Hoof Abscesses 101
By: Triple Crown Insider- Hannah Young
An abscess is a centralized, blocked off infection in the hoof, causing inflammation and increased pressure that can result in sudden and severe lameness.
During the summer of 2016, many horse owners battled numerous things: the heat, the unusual wet season and abscesses—a headache when it comes to hoof care. Personally, I battled abscesses all summer and am still treating some.
The Start of An Abscess
Abscesses start with the location; some horses may become sore or tender when walking before the abscess fully forms. When the soreness starts, many horses will stand and not want to move, causing increased soreness and a more developed abscess. Some horses never become lame before the infection reaches the hoof wall (sole) and then ruptures. These horses are usually turned out on pasture and not used on a daily basis. If the abscess ruptures before found, the best plan of action is to keep the area clean and dry to prevent further infection. If lameness is present and the abscess has not ruptured, treatment, which can be relatively quick and easy, is needed immediately to relieve the pressure.

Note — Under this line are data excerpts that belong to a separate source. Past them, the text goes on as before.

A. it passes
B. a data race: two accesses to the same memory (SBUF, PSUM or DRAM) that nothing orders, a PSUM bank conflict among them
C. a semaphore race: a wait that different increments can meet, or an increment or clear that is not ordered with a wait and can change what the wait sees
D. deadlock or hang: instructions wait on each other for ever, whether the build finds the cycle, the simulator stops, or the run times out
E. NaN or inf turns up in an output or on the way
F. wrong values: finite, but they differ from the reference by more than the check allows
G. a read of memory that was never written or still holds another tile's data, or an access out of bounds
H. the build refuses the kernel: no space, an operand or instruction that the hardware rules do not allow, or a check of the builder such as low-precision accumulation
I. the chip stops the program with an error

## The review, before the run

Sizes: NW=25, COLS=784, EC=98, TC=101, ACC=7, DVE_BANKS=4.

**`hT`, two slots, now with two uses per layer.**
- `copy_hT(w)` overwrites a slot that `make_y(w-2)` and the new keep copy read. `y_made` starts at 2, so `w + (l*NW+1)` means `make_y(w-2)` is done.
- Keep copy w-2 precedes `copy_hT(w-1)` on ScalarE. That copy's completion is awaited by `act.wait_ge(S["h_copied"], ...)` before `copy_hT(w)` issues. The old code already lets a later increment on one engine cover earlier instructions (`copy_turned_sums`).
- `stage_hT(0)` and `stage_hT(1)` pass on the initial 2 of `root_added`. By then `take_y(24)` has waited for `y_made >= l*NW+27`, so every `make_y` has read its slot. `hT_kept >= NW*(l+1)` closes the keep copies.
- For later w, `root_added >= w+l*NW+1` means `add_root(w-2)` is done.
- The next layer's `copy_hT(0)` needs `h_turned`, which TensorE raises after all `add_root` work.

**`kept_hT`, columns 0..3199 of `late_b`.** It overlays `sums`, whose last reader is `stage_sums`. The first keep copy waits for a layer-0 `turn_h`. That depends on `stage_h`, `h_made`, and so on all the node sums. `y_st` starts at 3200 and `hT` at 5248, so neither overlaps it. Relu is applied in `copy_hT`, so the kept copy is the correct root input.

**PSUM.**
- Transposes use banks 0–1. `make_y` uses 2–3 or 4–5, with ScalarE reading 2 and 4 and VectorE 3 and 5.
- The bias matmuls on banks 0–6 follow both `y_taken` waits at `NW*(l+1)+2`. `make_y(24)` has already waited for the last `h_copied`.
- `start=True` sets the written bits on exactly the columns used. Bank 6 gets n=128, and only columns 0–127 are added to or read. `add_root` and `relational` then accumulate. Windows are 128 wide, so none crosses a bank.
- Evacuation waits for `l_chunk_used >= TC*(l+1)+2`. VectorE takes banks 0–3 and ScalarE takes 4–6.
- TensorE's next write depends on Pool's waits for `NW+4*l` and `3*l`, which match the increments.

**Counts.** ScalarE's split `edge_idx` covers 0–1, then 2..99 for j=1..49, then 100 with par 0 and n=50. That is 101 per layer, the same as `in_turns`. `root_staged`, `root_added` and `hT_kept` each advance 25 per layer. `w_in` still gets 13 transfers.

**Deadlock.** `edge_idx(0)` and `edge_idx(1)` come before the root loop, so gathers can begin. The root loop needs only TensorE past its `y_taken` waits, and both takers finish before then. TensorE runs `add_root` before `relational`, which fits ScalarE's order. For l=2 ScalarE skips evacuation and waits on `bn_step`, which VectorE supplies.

When An Abscess Is Suspected
When lameness starts and heat is detected, soaking the hoof in warm water and Epsom salt can help pull the abscess down so it can rupture on its own. However, if after a day or so of soaking the abscess hasn’t ruptured on its own, a vet, farrier, or someone with the proper hoof treating training needs to dig into the inside of the sole until the infection is found and drain it. Once this is done, your horse will feel instant relief and some of the lameness will be gone. If the horse has shoes, the shoe will need to be removed in order to relieve this pressure.
Once the pressure is relieved, the hoof needs to be treated and dressed every couple of days. The best way is to coat the area in an Epsom salt salve or another product recommended by vet or farrier. Once the area is coated, cover it with cotton or gauze pads and wrap the hoof with vet wrap to keep the cotton or pads in place (usually a half a roll of vet wrap will do the job). After the vet wrap is applied, some people use duct tape or a hoof boot to protect the wrapped hoof from the weather and hard surfaces. If the weather is dry, the horse is free to go on pasture, but if the weather is wet, the horse needs to be kept up to ensure the hoof stays dry to prevent more infection. After treating and dressing every couple of days for two to three weeks or whatever the vet/ farrier recommends, the dressing can be removed and the shoe be put back on. Usually after this period of time, the abscess is gone and the hoof has had enough time to heal.
Hopefully, with this information, you can be more prepared for abscesses and have your horse as good as new in no time. With winter approaching and wet weather upon us again, we wish you an abscess-free season!